WHAT IS BEING ASKED
After finding the line with "projection for t=1." in the data below, set down exactly each line through the one with "4. Is every", inclusive, and stop there.

[Stored data]
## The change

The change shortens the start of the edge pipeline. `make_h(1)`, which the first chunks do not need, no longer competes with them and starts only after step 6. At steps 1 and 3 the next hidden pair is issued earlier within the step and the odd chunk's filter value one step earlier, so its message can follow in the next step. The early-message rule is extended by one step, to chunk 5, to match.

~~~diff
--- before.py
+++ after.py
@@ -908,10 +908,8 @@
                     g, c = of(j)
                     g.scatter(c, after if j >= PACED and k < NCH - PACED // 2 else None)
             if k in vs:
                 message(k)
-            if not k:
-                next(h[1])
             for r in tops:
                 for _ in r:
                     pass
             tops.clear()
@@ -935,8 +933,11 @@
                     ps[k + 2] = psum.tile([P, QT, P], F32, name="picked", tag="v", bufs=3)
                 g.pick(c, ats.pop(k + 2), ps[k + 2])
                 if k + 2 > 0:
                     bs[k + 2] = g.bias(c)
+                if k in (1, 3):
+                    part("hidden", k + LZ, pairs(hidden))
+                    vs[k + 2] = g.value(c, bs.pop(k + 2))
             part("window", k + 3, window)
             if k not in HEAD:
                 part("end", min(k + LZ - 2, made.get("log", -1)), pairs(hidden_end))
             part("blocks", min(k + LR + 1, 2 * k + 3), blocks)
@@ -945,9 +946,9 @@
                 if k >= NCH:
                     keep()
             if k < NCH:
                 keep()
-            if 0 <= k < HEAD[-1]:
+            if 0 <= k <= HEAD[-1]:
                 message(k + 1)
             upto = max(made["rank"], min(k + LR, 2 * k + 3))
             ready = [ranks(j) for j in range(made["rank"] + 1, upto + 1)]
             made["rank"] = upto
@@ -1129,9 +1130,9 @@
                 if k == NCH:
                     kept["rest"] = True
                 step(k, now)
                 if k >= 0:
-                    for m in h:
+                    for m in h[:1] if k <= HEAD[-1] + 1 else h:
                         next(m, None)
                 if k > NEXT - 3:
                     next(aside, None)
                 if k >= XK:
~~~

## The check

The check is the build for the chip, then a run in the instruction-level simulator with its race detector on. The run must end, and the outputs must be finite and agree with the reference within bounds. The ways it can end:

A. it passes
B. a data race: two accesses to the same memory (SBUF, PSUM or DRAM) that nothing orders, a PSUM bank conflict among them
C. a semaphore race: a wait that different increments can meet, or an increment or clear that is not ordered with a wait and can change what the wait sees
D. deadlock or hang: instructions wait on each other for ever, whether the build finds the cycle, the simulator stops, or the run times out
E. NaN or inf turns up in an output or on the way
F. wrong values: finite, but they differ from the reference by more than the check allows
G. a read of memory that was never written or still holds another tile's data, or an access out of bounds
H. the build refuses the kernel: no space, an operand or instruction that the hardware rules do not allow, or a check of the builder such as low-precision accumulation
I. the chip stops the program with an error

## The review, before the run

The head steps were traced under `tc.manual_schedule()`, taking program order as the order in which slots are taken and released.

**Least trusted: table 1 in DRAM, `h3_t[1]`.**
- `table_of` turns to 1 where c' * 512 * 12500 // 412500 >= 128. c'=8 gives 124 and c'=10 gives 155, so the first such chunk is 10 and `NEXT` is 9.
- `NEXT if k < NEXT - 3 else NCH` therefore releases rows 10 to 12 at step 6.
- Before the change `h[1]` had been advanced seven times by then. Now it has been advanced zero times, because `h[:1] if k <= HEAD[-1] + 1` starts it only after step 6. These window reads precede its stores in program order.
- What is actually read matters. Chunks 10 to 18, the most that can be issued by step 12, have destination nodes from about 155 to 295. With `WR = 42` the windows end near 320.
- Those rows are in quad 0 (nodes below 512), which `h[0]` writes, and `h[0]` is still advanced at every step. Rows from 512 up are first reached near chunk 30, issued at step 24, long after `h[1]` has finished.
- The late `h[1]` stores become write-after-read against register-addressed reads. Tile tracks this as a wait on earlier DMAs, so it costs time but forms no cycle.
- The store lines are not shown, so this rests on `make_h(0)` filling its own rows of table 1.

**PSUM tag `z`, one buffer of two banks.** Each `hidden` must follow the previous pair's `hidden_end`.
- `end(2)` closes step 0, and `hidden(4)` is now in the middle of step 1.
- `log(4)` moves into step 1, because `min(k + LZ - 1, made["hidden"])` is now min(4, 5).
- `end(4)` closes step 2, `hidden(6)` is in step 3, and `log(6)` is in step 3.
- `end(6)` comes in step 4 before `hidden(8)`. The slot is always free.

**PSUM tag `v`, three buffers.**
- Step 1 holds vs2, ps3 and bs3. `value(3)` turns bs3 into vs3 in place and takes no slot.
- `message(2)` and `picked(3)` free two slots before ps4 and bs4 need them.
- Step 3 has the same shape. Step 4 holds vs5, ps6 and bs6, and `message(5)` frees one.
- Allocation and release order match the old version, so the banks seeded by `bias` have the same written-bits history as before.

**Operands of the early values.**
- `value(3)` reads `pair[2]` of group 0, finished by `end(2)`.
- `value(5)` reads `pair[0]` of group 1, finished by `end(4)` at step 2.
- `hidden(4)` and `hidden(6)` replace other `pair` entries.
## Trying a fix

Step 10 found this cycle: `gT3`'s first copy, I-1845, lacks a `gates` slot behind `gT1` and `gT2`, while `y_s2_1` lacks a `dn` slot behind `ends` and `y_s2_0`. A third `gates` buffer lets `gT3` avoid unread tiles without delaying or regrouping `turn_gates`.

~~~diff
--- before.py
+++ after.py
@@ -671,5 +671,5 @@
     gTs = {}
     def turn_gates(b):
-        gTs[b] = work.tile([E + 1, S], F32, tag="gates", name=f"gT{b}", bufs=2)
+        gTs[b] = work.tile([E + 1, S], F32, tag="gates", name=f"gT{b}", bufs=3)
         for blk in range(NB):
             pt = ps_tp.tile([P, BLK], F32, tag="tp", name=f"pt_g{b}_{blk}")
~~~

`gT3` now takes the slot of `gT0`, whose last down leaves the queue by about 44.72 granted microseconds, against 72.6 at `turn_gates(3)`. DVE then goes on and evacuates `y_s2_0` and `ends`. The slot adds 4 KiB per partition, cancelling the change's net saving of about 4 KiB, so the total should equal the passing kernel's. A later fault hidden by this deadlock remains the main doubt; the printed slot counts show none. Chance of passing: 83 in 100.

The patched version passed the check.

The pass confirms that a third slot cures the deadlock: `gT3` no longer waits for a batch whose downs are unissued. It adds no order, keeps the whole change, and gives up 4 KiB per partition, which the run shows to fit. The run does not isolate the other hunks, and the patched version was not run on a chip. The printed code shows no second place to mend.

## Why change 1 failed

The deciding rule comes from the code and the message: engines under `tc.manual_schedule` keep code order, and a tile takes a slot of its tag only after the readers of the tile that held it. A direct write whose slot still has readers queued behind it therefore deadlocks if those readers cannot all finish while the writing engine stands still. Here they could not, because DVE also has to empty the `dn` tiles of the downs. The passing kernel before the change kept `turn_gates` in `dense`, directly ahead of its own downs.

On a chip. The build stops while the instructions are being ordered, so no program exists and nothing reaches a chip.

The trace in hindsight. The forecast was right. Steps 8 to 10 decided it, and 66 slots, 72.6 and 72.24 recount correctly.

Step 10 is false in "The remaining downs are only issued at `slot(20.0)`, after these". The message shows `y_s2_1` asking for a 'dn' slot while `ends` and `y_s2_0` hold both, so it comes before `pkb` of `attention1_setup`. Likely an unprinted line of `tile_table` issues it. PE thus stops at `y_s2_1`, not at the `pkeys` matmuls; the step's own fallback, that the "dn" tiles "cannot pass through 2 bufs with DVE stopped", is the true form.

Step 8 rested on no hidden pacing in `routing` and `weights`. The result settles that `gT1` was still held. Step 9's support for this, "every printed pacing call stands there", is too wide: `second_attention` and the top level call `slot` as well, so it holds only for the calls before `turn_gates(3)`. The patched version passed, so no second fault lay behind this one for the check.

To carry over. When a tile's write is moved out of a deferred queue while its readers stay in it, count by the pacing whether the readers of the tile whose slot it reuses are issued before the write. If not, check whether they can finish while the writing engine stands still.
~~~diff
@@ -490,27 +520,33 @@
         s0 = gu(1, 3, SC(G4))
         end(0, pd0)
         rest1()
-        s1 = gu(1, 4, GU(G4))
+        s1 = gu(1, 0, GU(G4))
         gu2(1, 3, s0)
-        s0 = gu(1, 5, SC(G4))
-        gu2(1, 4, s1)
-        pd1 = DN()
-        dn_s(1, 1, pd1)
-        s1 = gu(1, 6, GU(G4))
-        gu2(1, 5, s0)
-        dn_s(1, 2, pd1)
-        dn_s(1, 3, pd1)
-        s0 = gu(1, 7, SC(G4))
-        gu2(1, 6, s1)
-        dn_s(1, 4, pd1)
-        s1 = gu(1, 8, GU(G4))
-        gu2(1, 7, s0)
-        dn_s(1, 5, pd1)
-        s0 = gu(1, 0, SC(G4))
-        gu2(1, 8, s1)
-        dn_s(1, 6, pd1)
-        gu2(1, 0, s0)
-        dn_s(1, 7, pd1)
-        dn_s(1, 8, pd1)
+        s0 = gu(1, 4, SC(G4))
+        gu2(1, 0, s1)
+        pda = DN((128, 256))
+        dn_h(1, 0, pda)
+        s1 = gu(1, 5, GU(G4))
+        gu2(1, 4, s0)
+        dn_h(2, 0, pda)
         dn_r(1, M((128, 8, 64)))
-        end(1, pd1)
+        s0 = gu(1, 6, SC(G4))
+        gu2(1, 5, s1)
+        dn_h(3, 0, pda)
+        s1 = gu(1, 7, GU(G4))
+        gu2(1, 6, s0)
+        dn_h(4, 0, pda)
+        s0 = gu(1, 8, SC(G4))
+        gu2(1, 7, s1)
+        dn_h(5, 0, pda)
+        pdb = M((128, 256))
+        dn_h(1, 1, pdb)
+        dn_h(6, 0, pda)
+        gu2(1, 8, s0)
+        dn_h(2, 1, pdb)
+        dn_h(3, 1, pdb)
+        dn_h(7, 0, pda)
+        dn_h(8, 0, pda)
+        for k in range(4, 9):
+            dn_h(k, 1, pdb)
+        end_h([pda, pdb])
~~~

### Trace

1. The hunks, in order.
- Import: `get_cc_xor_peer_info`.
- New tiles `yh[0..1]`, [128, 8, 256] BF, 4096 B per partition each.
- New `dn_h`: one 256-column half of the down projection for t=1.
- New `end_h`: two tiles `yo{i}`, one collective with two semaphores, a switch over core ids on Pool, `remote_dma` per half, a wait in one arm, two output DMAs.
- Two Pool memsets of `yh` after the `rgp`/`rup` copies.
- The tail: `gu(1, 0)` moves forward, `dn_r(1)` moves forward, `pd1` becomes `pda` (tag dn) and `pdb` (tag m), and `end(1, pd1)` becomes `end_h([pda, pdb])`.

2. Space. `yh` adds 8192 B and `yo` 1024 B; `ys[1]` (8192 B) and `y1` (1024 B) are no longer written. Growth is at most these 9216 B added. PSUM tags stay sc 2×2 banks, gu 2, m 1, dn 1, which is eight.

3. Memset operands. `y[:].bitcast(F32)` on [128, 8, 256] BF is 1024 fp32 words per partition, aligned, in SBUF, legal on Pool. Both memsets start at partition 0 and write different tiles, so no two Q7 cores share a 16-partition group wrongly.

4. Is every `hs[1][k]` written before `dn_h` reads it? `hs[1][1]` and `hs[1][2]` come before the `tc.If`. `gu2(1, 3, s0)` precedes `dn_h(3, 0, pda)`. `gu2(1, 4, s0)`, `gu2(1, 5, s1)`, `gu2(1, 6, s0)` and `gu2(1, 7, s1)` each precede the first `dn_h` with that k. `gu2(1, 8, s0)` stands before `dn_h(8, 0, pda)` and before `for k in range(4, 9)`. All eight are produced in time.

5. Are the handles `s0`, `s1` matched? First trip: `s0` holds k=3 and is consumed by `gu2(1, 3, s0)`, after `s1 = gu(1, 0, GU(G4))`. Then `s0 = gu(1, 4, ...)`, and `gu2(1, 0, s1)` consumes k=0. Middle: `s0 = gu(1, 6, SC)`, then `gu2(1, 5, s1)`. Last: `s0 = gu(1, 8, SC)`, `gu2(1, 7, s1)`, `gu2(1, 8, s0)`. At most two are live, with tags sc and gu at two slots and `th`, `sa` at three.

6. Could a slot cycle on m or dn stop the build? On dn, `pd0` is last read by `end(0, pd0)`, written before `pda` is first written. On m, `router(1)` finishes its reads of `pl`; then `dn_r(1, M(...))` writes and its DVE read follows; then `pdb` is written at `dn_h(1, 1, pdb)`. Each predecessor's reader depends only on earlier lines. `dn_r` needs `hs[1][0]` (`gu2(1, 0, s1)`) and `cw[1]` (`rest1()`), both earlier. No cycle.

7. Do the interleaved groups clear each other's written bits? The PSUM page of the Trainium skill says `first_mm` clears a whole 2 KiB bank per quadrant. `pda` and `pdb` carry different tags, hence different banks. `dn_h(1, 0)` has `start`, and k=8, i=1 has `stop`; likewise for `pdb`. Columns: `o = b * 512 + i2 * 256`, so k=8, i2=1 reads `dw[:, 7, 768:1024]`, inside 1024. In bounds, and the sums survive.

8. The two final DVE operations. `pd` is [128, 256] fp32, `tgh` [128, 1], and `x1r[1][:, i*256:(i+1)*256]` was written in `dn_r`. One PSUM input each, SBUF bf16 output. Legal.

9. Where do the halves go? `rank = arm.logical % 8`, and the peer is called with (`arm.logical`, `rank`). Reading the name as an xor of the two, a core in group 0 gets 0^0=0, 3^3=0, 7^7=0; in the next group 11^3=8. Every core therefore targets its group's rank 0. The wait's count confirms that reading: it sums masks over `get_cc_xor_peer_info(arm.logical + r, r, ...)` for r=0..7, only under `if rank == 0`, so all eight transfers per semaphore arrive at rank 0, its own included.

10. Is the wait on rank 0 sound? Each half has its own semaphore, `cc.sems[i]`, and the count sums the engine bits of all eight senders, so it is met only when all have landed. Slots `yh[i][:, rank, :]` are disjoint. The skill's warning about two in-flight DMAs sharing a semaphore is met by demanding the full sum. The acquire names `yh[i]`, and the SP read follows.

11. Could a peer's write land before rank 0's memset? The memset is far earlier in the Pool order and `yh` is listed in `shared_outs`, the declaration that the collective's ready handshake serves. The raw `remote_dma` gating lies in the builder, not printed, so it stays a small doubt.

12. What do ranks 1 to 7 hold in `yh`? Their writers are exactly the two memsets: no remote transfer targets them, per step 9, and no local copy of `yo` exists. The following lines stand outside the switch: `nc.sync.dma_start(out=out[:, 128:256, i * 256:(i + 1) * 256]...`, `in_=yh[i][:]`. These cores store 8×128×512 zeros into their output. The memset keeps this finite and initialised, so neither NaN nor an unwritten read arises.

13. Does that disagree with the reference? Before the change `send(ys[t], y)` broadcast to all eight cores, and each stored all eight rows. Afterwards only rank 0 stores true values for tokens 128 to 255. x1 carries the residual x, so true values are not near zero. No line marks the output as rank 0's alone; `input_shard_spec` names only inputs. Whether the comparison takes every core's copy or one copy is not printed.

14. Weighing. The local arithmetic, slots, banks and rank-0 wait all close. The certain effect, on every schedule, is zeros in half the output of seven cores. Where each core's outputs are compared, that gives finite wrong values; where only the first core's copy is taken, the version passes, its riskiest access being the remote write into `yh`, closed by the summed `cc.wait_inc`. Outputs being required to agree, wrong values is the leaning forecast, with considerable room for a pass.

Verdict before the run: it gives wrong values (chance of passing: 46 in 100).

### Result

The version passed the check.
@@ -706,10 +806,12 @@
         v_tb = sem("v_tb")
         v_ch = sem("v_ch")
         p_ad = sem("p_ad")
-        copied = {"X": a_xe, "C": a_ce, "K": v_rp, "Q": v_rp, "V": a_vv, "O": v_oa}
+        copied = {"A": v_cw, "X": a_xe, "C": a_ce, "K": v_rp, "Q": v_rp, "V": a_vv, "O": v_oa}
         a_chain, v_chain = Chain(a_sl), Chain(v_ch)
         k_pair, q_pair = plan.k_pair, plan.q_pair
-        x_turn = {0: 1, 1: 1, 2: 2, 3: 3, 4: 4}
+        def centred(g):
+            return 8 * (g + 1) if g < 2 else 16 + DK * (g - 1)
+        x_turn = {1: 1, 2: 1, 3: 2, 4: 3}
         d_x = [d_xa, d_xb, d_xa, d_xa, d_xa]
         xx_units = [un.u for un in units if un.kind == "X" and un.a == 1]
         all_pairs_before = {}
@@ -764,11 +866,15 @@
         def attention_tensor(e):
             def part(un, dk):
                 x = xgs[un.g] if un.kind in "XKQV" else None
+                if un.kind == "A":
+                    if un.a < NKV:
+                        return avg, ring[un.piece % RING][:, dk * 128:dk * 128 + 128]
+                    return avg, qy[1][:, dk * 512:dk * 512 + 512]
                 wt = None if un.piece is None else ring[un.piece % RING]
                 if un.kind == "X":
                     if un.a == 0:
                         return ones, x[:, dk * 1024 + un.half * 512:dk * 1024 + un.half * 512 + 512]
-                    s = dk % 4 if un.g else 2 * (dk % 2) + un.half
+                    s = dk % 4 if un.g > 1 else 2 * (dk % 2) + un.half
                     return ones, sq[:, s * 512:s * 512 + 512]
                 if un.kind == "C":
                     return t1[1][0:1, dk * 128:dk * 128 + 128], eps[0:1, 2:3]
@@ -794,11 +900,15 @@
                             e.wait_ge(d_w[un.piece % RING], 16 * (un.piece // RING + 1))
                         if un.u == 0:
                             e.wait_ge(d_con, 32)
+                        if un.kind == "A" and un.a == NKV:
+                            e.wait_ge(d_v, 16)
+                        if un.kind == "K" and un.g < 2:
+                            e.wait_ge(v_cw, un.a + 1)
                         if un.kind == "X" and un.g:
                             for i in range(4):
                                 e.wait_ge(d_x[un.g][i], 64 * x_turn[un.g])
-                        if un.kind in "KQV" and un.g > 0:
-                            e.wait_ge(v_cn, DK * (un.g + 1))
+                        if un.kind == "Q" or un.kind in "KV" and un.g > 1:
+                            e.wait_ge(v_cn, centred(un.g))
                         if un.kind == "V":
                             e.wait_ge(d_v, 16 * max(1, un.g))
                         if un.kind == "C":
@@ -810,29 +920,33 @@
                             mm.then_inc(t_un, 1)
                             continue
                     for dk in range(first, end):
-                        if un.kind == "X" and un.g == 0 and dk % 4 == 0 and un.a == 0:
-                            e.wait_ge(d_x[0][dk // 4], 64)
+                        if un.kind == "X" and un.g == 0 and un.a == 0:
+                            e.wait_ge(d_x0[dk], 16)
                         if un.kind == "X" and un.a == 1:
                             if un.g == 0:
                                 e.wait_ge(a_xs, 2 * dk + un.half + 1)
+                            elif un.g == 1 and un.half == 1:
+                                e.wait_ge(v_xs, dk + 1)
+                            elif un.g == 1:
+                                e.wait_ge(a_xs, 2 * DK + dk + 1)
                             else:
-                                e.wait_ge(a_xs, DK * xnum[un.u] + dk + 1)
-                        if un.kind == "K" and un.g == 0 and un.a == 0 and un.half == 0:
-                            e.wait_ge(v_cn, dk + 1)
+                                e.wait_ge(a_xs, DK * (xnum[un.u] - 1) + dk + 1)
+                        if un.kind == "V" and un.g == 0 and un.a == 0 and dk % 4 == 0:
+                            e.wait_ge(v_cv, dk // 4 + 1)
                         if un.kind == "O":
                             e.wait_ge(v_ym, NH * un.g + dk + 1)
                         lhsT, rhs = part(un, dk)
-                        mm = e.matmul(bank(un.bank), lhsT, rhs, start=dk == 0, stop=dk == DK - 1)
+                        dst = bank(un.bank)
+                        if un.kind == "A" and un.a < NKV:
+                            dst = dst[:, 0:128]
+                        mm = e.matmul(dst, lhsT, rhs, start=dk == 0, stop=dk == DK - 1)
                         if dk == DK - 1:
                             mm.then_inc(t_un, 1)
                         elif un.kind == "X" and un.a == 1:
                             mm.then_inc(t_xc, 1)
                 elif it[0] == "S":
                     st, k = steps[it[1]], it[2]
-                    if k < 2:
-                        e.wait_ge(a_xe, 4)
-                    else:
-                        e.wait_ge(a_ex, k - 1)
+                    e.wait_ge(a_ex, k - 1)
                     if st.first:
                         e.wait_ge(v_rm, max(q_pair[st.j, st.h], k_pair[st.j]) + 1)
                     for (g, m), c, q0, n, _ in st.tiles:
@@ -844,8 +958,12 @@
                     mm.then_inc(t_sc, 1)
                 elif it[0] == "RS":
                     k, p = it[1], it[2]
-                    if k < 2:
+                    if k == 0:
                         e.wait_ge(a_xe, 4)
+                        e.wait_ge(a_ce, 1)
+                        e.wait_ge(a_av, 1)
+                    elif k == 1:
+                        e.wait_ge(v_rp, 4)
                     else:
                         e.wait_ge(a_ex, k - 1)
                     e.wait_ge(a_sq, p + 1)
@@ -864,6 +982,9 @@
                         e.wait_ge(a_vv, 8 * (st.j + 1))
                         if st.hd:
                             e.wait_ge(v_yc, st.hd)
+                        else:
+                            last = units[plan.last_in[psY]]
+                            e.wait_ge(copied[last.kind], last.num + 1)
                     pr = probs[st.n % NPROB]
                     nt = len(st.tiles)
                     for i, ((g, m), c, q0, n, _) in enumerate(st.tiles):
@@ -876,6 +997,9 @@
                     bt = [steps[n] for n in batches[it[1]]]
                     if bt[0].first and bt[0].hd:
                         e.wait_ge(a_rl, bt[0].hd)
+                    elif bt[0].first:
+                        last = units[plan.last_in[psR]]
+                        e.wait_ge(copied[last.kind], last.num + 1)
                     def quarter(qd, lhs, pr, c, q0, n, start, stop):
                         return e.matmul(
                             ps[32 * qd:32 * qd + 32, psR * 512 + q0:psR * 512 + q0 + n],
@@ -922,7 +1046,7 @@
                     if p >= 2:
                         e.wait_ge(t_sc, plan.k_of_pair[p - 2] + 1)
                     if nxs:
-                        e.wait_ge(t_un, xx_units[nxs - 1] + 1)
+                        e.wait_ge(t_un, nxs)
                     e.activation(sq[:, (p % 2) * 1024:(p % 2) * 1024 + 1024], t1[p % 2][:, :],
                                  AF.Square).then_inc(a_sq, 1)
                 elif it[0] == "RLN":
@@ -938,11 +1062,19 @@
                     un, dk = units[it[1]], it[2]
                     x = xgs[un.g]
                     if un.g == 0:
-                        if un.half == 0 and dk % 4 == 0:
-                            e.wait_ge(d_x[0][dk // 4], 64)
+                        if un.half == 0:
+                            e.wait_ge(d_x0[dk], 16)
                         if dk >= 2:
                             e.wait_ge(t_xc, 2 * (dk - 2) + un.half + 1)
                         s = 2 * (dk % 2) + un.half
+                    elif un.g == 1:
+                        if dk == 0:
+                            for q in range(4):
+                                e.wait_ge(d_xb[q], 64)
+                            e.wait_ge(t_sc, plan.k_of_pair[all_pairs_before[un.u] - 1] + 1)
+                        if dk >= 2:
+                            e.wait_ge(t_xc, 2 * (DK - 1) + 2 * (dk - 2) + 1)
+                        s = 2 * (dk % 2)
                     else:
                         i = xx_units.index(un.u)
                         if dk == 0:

TASK RESPONSE
- New `dn_h`: one 256-column half of the down projection for t=1.
- New `end_h`: two tiles `yo{i}`, one collective with two semaphores, a switch over core ids on Pool, `remote_dma` per half, a wait in one arm, two output DMAs.
- Two Pool memsets of `yh` after the `rgp`/`rup` copies.
- The tail: `gu(1, 0)` moves forward, `dn_r(1)` moves forward, `pd1` becomes `pda` (tag dn) and `pdb` (tag m), and `end(1, pd1)` becomes `end_h([pda, pdb])`.

2. Space. `yh` adds 8192 B and `yo` 1024 B; `ys[1]` (8192 B) and `y1` (1024 B) are no longer written. Growth is at most these 9216 B added. PSUM tags stay sc 2×2 banks, gu 2, m 1, dn 1, which is eight.

3. Memset operands. `y[:].bitcast(F32)` on [128, 8, 256] BF is 1024 fp32 words per partition, aligned, in SBUF, legal on Pool. Both memsets start at partition 0 and write different tiles, so no two Q7 cores share a 16-partition group wrongly.

4. Is every `hs[1][k]` written before `dn_h` reads it? `hs[1][1]` and `hs[1][2]` come before the `tc.If`. `gu2(1, 3, s0)` precedes `dn_h(3, 0, pda)`. `gu2(1, 4, s0)`, `gu2(1, 5, s1)`, `gu2(1, 6, s0)` and `gu2(1, 7, s1)` each precede the first `dn_h` with that k. `gu2(1, 8, s0)` stands before `dn_h(8, 0, pda)` and before `for k in range(4, 9)`. All eight are produced in time.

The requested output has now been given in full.